Nicolas Angelides has been awarded one of the first citizenship prizes within the LZ Dark Matter Experiment collaboration, for his key contributions to the construction of the detector at the Sanford Underground Research Facility in South Dakota, USA.

Nicholas Angelides of the Cosmoparticle Initiative

The LZ experiment promises to be the most sensitive search for galactic dark matter scattering yet, with the construction of the detector set to complete in June 2020 for the commencement of science runs.

Since December 2018, the assembly team tallied 13,500 working hours at the Surface Assembly Lab, drawing on expertise from 250 members from 37 institutions around the globe, and from support from Sanford Lab’s scientists and engineers.

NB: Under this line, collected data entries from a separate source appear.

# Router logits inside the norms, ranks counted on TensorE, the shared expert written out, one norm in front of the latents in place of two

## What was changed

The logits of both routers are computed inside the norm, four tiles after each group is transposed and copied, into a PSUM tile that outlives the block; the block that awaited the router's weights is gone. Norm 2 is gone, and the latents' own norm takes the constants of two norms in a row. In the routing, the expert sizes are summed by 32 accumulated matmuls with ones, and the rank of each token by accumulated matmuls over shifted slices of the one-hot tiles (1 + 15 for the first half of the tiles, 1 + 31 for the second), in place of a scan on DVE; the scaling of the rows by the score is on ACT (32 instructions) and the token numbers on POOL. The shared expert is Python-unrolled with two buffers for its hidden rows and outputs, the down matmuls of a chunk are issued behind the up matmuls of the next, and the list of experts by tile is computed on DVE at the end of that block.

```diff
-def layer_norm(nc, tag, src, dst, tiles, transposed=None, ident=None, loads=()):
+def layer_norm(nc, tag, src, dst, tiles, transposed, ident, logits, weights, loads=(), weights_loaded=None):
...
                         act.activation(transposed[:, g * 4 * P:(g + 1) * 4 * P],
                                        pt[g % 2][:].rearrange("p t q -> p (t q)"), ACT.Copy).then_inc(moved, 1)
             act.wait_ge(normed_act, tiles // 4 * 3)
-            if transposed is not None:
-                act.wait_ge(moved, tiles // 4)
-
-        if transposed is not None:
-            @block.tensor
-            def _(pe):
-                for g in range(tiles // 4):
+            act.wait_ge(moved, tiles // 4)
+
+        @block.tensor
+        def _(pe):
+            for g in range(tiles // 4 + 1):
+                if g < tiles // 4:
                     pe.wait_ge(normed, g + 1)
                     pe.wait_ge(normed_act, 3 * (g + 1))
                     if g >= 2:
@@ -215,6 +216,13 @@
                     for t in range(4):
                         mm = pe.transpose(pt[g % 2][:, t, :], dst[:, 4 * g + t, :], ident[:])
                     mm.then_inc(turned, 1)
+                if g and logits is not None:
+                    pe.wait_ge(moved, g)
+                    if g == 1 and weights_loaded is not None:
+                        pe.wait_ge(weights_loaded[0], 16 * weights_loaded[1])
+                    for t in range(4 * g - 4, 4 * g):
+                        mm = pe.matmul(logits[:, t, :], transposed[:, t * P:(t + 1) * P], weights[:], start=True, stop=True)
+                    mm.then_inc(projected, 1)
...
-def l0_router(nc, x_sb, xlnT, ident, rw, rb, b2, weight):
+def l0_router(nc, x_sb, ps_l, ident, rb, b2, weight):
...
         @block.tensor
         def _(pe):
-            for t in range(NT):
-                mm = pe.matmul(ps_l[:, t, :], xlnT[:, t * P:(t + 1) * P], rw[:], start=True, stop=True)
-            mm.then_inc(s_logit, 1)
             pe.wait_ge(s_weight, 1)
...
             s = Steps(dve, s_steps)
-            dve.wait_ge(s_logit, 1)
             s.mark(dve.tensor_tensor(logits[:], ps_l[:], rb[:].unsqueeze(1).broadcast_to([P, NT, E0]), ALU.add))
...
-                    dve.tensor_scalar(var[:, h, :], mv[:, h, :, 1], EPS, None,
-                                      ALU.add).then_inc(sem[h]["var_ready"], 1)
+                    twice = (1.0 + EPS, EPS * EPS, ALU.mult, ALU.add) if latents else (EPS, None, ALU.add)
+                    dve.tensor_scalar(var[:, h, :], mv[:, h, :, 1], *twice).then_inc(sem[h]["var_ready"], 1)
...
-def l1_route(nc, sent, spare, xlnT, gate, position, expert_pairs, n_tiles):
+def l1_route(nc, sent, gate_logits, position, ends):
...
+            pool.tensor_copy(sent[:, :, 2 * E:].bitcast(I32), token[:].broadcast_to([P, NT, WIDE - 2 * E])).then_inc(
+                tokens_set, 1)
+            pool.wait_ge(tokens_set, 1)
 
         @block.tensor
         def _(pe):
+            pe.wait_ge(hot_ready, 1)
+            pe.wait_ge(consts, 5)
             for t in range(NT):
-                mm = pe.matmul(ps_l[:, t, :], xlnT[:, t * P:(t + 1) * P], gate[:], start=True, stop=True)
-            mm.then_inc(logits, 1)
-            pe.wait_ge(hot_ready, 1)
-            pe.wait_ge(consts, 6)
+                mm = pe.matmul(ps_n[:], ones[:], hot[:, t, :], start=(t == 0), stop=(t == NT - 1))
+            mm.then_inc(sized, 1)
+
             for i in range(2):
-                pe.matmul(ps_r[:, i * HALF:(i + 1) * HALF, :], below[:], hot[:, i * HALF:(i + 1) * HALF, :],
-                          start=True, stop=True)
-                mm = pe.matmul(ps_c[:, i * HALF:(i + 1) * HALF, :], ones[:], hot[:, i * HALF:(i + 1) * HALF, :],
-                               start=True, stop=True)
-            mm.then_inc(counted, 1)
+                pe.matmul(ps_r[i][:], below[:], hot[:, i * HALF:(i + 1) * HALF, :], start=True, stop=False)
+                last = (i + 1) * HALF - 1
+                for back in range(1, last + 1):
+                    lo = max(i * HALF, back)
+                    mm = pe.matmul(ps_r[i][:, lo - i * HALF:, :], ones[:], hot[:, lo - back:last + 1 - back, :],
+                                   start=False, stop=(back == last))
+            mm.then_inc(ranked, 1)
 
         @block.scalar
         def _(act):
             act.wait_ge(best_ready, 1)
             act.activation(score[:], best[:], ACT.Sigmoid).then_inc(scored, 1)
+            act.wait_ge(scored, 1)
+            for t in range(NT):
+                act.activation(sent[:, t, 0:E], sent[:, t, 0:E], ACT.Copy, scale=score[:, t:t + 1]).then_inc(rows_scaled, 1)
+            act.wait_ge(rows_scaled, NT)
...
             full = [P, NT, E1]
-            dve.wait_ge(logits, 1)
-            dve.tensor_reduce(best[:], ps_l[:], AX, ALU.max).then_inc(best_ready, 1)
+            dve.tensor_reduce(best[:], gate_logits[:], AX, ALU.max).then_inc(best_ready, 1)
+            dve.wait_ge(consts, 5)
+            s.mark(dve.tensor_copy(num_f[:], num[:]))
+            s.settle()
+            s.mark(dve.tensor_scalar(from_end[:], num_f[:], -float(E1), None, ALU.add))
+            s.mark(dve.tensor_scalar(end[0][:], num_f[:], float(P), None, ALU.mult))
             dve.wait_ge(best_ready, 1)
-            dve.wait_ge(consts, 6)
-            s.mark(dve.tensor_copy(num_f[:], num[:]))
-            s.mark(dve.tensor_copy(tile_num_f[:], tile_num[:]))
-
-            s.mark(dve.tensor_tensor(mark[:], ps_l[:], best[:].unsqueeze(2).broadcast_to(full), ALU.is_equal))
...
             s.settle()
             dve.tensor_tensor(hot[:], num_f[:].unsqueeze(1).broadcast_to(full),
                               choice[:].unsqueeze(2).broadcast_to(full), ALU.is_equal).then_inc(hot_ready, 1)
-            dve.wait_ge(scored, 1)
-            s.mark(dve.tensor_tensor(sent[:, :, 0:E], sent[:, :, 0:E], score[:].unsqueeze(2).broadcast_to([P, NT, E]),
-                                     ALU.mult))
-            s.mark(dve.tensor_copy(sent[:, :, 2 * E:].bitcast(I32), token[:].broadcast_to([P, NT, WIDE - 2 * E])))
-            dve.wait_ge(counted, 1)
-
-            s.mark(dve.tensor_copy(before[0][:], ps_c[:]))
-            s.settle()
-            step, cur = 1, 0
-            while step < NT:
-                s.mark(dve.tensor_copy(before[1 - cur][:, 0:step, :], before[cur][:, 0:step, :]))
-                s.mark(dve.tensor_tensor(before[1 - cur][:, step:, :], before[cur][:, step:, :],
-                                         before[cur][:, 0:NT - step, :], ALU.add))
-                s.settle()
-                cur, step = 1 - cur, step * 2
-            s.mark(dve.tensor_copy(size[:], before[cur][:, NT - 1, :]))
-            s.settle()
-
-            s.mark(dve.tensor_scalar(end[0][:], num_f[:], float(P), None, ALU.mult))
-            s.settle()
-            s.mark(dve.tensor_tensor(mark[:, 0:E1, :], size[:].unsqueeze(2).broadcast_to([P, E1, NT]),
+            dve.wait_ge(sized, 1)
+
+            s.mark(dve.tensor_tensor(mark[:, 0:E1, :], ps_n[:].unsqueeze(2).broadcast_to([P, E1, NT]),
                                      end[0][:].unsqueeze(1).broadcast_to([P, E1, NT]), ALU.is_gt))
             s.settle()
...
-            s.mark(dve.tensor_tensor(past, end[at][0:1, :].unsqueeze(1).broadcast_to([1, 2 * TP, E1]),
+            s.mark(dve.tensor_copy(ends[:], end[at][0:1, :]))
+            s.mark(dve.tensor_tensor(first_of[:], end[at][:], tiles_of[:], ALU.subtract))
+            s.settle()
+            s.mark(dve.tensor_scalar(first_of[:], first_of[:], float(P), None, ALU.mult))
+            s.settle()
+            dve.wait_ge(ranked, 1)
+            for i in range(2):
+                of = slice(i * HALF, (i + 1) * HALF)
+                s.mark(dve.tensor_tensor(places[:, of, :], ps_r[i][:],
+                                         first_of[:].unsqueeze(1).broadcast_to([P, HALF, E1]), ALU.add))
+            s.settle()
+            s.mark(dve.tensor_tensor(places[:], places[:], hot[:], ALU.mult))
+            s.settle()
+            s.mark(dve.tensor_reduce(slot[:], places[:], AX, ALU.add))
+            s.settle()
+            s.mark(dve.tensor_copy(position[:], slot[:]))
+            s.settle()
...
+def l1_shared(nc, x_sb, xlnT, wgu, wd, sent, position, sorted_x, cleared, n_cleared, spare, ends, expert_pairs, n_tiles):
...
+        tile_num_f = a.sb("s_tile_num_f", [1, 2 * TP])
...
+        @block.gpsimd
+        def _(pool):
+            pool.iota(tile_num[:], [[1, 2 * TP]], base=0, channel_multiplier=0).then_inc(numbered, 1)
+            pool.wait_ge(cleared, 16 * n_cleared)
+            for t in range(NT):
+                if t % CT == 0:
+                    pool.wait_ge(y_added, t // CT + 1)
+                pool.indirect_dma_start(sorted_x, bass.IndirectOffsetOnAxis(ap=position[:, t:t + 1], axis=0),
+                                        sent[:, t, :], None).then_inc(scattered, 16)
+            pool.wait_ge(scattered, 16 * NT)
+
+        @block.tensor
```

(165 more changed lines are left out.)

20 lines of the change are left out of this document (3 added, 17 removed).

One researcher who contributed a substantial number of those hours was Nicolas Angelides, LZ collaboration member and graduate student at University College London, who presided over much of the cleanliness program for the TPC assembly. 

“Dust particles can disrupt the detector signals,” said Angelides. “Dust also contains trace amounts of radioactivity, creating a background we need to control ahead of time.” 

Cleanliness Protocols

To protect against stray dust particles and radon—an atmospheric gas that could contaminate the detector—the entire assembly process took place within the Surface Assembly Lab, a laboratory space with a radon-reduction system and a class-100 clean room outfitted specifically for the TPC assembly. Within the clean space, strict cleanliness protocols are followed.

“All walls and floors are vacuumed and wiped down at least every week. Anything that can’t be wiped is put in an ultra-sonic bath, where sound waves are sent through a solvent to dislodge all small particles from every nook and cranny,” said Angelides. 

Lux Zeplin Xenon Detector
High-efficiency air filters remove dust particles, some smaller than a single organic cell. If the air-particle concentration inside the room gets too high, an alarm will sound, alerting researchers to cover the detector. Because static electricity attracts dust, the assembly area is surrounded by neutralizing fans that quickly dissipate static charge. A total of twenty-six of these fans were pointed at the TPC alone.

Workers themselves pose a contamination risk to the experiment, as humans are a major source of dust. “We wear full-coverage cleanroom suits and follow a two-stage gowning procedure,” said Angelides. “Every step closer to entering the cleanroom is held to higher cleanliness standards and requires additional levels of gear. It takes a good quarter of an hour just to get to work!”